How LinkedIn's founder got started

Reid Hoffman talks about his path from academia to social media.
(Fortune Magazine) — My dad wouldn’t let me have a computer because he didn’t think it was relevant. I was in college before I actually got one. I think if he knew then what he knows now, I would have had one much earlier.
But I’ve always had an interest in how we improve people’s ecosystems — whether it’s civics or education or economics. When I was an undergrad at Stanford, I thought the way to do that was to be an academic. Then I saw that wasn’t the right way, because you become a scholar and publish in an area where only, like, 50 people will read it.

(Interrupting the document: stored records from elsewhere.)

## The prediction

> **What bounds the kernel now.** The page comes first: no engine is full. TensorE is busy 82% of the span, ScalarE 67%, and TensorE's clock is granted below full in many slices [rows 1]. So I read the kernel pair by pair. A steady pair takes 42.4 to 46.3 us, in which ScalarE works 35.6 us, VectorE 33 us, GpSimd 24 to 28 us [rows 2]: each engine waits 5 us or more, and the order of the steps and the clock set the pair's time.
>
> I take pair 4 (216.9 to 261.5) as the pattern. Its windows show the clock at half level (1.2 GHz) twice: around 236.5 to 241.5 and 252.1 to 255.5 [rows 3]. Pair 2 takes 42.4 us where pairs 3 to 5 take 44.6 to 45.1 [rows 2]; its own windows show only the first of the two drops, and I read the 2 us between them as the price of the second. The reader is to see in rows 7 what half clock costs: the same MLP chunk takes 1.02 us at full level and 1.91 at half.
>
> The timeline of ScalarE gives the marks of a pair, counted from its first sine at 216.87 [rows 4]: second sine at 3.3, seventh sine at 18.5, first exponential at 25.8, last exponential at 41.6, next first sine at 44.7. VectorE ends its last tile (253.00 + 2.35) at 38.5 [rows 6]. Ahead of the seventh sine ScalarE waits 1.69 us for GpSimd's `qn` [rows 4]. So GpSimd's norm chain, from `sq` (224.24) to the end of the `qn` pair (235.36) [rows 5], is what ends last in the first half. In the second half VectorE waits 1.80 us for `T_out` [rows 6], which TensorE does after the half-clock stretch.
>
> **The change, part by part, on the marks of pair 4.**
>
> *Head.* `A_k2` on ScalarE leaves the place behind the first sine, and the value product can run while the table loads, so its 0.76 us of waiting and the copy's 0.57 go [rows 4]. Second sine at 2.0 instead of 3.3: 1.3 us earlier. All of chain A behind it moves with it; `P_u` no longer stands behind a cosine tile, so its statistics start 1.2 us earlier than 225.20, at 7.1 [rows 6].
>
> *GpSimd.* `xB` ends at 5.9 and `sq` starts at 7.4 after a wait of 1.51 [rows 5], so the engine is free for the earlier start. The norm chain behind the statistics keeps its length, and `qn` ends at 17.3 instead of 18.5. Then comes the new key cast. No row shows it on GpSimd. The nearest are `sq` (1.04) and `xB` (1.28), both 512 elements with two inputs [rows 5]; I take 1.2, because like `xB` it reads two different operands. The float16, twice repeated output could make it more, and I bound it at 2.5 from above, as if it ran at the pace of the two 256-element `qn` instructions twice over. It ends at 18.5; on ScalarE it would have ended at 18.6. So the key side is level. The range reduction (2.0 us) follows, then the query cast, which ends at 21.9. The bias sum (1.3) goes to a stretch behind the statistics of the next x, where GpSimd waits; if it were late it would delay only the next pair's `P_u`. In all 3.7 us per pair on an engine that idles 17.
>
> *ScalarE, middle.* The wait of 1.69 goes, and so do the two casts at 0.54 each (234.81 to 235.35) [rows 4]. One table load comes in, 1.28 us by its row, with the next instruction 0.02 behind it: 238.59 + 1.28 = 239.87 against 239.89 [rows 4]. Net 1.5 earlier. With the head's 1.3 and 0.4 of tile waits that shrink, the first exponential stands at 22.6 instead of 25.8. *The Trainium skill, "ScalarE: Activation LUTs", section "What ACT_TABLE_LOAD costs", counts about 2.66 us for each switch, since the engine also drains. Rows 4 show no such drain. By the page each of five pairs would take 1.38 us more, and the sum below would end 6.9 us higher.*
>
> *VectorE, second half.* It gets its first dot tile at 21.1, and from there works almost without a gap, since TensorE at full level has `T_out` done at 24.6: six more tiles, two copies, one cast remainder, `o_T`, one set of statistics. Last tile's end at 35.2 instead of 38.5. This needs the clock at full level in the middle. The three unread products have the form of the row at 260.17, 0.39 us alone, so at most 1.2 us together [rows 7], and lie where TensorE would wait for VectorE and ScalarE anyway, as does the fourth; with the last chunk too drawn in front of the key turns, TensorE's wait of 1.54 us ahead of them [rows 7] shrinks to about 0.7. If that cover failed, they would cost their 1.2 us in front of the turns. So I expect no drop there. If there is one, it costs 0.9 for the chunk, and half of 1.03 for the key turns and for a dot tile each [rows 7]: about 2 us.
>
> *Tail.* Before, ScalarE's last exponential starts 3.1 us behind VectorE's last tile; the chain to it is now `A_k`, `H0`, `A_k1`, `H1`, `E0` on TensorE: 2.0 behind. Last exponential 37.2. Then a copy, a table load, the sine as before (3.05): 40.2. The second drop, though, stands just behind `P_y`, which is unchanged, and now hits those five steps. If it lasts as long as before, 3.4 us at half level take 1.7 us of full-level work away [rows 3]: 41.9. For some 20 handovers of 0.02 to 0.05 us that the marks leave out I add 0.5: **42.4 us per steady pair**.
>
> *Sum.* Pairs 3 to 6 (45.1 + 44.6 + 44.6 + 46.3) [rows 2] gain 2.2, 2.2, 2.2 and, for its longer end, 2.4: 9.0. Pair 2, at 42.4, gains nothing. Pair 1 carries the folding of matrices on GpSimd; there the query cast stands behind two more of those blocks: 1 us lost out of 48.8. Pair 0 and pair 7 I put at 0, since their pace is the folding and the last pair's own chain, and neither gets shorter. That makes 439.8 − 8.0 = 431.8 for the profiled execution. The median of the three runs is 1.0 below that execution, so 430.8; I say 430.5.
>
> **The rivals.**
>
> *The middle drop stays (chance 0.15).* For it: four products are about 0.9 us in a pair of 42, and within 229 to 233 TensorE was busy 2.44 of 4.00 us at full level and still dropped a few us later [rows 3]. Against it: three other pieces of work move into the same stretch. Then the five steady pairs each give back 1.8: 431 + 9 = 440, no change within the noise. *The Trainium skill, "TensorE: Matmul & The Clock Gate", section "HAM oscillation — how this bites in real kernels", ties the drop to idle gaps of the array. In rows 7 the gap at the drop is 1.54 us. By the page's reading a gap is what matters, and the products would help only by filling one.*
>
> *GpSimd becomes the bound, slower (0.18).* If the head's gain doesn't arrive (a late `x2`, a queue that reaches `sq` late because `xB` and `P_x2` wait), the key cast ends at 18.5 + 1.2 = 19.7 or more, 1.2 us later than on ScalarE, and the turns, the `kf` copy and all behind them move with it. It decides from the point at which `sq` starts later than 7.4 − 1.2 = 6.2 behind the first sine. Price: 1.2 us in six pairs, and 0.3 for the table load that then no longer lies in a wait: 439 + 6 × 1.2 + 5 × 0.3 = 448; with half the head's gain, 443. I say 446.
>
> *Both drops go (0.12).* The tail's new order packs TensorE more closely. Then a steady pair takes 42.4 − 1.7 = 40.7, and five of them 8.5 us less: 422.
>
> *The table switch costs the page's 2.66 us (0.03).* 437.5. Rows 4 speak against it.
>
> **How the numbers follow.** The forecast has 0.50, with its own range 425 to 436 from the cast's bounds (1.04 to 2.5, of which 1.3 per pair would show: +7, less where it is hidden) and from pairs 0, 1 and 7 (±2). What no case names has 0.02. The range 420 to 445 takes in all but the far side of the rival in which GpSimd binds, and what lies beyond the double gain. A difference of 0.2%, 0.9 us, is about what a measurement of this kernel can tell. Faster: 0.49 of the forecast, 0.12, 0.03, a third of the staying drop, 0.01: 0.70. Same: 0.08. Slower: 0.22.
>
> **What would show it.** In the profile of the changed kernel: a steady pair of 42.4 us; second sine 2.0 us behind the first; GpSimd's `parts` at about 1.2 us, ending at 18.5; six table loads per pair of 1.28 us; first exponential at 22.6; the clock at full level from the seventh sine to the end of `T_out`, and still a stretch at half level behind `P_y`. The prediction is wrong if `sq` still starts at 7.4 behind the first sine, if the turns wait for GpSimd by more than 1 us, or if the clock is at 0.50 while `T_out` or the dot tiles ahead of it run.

Find ways to reach people.
How do you change lives for millions of people? At Oxford [as a graduate student in philosophy] I decided software entrepreneurship was the way.

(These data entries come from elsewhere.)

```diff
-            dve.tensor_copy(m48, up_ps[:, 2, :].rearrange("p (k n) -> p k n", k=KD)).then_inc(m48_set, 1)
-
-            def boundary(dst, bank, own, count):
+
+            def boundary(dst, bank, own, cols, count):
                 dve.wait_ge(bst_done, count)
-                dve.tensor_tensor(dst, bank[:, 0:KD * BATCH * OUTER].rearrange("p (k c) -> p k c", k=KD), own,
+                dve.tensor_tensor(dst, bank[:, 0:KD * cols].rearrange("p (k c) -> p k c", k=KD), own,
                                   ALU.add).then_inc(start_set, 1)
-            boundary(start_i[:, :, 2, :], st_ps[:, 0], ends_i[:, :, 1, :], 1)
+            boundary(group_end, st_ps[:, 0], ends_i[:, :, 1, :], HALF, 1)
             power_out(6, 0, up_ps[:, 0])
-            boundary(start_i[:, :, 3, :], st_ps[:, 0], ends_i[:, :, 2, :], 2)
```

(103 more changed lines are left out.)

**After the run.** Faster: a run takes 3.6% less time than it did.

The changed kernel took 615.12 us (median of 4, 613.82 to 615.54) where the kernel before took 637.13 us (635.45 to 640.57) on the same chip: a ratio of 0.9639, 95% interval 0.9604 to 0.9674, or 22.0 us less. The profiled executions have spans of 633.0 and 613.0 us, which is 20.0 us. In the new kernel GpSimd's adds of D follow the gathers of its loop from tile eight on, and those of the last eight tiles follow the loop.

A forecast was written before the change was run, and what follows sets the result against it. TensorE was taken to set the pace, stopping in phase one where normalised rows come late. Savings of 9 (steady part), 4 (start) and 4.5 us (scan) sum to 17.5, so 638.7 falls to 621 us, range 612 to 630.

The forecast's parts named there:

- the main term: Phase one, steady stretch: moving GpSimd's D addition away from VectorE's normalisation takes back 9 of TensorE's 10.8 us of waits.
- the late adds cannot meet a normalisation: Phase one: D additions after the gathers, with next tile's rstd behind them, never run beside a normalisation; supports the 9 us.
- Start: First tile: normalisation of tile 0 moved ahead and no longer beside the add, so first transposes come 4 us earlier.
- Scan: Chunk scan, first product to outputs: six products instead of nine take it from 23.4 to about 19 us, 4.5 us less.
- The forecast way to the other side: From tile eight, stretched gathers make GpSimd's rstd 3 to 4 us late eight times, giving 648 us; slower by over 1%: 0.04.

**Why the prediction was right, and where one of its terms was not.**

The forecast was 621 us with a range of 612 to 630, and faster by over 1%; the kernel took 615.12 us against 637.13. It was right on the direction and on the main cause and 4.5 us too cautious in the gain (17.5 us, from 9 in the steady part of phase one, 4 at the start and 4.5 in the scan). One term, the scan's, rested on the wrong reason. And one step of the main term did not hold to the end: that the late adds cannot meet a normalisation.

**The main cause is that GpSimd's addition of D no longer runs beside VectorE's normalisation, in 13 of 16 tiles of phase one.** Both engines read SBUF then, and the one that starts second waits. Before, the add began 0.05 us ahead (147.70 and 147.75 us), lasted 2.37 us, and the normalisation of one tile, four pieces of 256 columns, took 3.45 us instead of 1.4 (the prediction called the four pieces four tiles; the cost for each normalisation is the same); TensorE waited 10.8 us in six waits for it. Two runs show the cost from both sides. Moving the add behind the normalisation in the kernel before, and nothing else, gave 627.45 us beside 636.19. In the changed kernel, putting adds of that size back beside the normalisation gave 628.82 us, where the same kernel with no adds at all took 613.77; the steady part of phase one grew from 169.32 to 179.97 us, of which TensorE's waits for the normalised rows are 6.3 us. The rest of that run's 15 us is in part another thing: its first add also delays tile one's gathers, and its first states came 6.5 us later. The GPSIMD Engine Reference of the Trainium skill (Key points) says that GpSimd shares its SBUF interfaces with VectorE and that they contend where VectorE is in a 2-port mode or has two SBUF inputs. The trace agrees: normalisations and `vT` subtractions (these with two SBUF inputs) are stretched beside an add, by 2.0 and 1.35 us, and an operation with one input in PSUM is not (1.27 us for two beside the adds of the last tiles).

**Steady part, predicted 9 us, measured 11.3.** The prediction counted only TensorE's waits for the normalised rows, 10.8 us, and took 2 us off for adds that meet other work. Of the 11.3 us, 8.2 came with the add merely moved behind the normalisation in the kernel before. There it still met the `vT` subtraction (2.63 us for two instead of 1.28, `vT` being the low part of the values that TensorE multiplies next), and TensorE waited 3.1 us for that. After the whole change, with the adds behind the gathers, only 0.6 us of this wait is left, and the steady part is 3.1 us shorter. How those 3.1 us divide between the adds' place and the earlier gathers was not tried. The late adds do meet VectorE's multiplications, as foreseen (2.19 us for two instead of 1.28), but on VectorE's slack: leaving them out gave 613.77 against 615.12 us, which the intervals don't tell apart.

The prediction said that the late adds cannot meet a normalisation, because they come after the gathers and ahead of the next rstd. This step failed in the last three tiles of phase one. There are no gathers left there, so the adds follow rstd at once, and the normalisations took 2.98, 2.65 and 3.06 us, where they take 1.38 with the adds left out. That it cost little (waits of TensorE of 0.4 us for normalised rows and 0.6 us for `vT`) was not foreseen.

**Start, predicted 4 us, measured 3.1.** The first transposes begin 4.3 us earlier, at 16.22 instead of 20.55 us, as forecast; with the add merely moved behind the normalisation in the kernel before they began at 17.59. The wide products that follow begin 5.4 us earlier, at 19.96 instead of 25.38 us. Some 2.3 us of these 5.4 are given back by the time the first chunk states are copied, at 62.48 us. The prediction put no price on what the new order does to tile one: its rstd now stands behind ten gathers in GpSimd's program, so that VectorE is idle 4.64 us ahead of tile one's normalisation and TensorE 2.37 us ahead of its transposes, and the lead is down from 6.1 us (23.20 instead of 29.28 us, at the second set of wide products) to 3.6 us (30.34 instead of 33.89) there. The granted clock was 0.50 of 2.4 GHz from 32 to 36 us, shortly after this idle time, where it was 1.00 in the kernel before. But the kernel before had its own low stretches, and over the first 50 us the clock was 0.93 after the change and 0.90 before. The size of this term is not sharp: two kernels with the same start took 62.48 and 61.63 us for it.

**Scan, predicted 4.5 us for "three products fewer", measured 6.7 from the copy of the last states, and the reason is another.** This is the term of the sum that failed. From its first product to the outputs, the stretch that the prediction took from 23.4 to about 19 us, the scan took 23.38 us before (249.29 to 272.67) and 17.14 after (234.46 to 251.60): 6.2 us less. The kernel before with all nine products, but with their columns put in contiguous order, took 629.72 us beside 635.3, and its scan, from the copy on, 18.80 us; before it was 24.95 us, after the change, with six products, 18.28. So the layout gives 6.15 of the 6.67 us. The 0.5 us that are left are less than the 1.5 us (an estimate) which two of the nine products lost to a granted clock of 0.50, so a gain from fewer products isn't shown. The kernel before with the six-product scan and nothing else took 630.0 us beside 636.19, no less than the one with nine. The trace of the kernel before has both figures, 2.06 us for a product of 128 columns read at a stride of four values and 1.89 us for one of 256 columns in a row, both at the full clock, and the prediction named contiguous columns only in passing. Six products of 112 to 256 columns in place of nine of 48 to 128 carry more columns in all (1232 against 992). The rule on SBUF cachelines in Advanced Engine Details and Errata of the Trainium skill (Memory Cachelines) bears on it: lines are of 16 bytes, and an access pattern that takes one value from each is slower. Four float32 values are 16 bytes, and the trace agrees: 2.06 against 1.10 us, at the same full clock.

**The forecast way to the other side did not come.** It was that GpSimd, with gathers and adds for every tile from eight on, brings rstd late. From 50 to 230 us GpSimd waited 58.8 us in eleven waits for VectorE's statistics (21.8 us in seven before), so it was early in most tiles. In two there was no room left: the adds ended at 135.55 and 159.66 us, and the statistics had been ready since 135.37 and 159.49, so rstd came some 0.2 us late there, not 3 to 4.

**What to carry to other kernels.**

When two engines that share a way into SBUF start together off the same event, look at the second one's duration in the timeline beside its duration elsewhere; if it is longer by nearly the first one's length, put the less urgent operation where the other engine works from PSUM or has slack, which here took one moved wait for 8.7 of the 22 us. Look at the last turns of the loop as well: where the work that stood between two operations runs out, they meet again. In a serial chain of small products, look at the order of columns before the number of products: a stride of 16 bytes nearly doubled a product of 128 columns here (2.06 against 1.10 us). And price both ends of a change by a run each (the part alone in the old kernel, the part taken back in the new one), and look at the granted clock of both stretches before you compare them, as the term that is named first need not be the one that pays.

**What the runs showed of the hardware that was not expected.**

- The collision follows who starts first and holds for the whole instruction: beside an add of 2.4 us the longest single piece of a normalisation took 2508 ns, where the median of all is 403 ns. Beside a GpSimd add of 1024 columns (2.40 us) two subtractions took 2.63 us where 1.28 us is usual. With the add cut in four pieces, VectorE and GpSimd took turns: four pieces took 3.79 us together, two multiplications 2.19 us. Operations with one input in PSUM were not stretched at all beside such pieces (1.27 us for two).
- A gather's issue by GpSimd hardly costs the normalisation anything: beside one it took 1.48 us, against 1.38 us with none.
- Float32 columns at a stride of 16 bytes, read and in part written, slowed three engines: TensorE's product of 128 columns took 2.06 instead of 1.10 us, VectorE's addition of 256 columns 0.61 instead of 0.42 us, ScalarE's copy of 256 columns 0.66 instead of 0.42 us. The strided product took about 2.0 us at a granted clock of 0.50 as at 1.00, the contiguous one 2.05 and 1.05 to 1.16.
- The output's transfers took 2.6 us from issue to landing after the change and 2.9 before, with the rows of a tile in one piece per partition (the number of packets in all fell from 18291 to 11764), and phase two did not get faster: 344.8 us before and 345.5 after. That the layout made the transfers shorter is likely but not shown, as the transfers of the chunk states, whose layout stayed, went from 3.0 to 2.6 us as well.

I came back to Silicon Valley and worked for Apple and then Fujitsu before starting Socialnet, an early social-networking site. After a while I didn’t agree with the direction it was going, so I talked to Peter [Thiel, co-founder of PayPal], whom I knew from Stanford. He said, “Come join us. Help us at PayPal.”

Improve users’ lives.
What I realized before PayPal was sold was that there was going to be a confluence of two forces.

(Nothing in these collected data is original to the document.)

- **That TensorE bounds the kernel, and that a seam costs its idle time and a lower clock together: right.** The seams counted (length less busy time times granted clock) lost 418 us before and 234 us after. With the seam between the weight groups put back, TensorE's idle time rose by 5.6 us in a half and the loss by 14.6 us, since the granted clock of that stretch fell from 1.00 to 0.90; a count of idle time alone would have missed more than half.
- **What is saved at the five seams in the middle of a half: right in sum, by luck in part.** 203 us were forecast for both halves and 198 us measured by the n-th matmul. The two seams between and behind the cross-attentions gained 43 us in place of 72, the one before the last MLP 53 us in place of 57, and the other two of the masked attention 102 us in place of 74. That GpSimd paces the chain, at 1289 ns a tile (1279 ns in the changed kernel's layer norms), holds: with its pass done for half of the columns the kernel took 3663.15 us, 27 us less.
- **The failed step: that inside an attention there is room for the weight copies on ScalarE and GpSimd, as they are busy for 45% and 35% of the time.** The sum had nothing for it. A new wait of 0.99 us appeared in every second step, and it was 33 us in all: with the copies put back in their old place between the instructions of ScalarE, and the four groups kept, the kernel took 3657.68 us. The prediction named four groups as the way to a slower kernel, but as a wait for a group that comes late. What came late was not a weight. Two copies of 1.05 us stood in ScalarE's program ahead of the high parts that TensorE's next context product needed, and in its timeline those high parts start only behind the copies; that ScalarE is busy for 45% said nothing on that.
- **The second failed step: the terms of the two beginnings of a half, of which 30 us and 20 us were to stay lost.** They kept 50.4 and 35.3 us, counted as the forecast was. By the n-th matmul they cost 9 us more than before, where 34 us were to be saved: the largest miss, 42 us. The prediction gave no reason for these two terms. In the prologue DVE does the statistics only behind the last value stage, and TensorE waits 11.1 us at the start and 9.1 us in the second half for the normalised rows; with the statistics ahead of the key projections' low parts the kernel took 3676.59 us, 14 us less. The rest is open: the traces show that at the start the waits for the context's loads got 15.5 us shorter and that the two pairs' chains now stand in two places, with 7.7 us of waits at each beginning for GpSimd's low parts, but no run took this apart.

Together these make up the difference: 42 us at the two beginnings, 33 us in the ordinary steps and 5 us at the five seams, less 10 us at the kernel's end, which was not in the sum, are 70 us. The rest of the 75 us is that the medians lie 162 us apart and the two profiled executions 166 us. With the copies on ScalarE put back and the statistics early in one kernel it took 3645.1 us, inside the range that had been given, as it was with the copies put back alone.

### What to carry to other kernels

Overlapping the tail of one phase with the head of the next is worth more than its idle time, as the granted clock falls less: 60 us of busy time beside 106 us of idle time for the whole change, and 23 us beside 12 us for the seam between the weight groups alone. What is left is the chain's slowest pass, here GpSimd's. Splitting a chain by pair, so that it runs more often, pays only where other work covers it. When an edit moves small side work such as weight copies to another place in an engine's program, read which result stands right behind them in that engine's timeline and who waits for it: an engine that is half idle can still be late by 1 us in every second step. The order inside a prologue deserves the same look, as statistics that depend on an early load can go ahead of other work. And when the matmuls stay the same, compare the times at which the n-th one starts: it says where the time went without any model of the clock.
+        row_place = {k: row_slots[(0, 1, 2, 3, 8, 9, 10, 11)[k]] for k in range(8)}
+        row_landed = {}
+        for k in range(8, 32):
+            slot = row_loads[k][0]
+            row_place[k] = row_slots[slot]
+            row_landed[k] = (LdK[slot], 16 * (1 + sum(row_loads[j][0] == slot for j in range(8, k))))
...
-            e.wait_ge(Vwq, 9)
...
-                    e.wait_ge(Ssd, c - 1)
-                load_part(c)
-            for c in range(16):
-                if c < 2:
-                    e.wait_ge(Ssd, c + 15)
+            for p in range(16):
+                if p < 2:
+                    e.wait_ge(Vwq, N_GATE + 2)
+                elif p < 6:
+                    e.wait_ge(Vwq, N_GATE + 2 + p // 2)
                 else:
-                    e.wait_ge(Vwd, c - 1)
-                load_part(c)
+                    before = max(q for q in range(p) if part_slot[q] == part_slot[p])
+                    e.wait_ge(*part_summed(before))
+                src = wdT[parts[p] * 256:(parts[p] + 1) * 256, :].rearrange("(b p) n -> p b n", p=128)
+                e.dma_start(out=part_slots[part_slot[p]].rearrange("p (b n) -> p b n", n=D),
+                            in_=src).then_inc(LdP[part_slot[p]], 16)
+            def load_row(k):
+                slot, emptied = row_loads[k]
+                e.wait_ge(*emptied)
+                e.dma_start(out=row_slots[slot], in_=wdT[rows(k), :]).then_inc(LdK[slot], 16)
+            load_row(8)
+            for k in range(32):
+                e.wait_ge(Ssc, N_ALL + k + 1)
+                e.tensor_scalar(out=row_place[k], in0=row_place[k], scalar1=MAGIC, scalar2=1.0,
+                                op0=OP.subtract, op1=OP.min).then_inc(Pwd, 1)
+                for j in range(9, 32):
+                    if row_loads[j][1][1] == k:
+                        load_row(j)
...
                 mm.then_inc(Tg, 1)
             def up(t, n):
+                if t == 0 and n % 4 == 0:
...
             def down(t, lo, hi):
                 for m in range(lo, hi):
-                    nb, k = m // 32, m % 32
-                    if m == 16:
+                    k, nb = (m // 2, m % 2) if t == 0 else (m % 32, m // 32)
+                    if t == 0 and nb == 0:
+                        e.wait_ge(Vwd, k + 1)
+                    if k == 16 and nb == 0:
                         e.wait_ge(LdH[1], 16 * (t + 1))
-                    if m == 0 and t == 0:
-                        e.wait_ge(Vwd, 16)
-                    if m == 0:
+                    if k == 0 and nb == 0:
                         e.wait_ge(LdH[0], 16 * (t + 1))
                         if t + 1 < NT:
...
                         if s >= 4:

One was how the world of work is changing — every individual is now somewhat entrepreneurial. They’re getting the next gig themselves.
The other was the Internet, which could empower all these individuals to establish profiles online so that people can find them. You’d be able to use your network to get access to people to better chart your path.
I started LinkedIn because changing people’s professional lives is a massive transformation. In 2003 we got financing from Sequoia Capital, and we started to get more and more people into our service. Everyone began to realize the value. That’s when I was, like, “This could work.”
Secrets of my success
• It’s okay to be brief
When people ask me about work/life balance, I just laugh. But I try to be time-efficient by scheduling meetings in appropriate increments –15 minutes or less sometimes. I’ve also tried to build a culture that understands writing brief e-mails is not emotional coldness.
• Be willing to change course
Entrepreneurs tend to believe, “I’ve got my idea, I’ll go until I die.” But I advise them to take seriously the questions about whether their [business] plan is irredeemably flawed and whether they need to change what they’re doing. Be diligent about failing fast so that you don’t spend five years doing something that’s just going to fail.
• Don’t be a perfectionist
I frequently tell Internet entrepreneurs, “If you’re not somewhat embarrassed by your 1.0 product launch, then you’ve released too late.” There’s value in launching early, getting engaged with customers, and learning from them. That can direct your progress.